Connecting to localhost (localhost)|127.0.0.1|:8000... connected.
HTTP request sent, awaiting response... 500 Internal Server Error
2022-09-01 07:58:18 ERROR 500: Internal Server Error.
$ wget rayservice-sample-serve-svc:8000
--2022-09-01 07:58:33-- http://rayservice-sample-serve-svc:8000/
Resolving rayservice-sample-serve-svc (rayservice-sample-serve-svc)... 10.96.126.212
Connecting to rayservice-sample-serve-svc (rayservice-sample-serve-svc)|10.96.126.212|:8000...

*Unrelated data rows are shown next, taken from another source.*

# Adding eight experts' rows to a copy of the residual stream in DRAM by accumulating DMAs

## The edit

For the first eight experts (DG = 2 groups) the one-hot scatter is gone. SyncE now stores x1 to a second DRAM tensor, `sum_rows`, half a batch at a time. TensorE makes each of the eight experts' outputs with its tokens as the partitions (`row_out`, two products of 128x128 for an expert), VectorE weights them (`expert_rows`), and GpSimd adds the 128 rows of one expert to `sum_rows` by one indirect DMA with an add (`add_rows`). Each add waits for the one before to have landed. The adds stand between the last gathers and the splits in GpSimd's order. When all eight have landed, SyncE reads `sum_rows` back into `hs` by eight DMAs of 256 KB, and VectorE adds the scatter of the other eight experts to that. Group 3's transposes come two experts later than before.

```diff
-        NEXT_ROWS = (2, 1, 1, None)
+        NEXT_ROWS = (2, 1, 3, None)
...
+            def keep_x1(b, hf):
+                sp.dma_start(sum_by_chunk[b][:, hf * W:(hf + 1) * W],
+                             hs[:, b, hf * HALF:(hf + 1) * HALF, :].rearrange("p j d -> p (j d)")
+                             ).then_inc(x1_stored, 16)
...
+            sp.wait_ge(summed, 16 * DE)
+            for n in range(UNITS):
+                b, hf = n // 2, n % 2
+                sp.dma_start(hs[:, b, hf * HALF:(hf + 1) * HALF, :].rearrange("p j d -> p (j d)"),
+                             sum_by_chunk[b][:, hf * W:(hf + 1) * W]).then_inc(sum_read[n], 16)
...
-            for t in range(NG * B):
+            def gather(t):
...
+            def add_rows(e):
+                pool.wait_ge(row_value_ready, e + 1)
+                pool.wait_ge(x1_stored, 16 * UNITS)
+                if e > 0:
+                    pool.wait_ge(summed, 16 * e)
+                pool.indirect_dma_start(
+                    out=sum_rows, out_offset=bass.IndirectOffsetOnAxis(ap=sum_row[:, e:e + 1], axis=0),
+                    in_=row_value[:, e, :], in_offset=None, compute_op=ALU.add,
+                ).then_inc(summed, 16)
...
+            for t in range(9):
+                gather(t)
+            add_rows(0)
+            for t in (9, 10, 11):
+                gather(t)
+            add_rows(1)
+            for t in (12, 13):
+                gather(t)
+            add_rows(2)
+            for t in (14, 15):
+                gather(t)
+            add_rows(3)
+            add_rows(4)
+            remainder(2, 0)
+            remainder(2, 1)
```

I just change the config of ray head memory limits and requests in here: kuberay/ray_v1alpha1_rayservice.yaml at ad7843edd282f066bd8bce3a7dee87e19dd52913 · ray-project/kuberay · GitHub
The behaviour you described is same with my observation, the pods get updated and the services are still there when I use kubectl get svc
, but either dashboard or serve service are not reachable through port-forwarding after update
Rui
September 5, 2022, 3:47pm
6
Finally, it works on AKS, but I still don’t know why it didn’t work on local Kind cluster
thiyagu
December 26, 2023, 8:21pm
7
hi, did you find another way to get it running on kind / minikube on your local?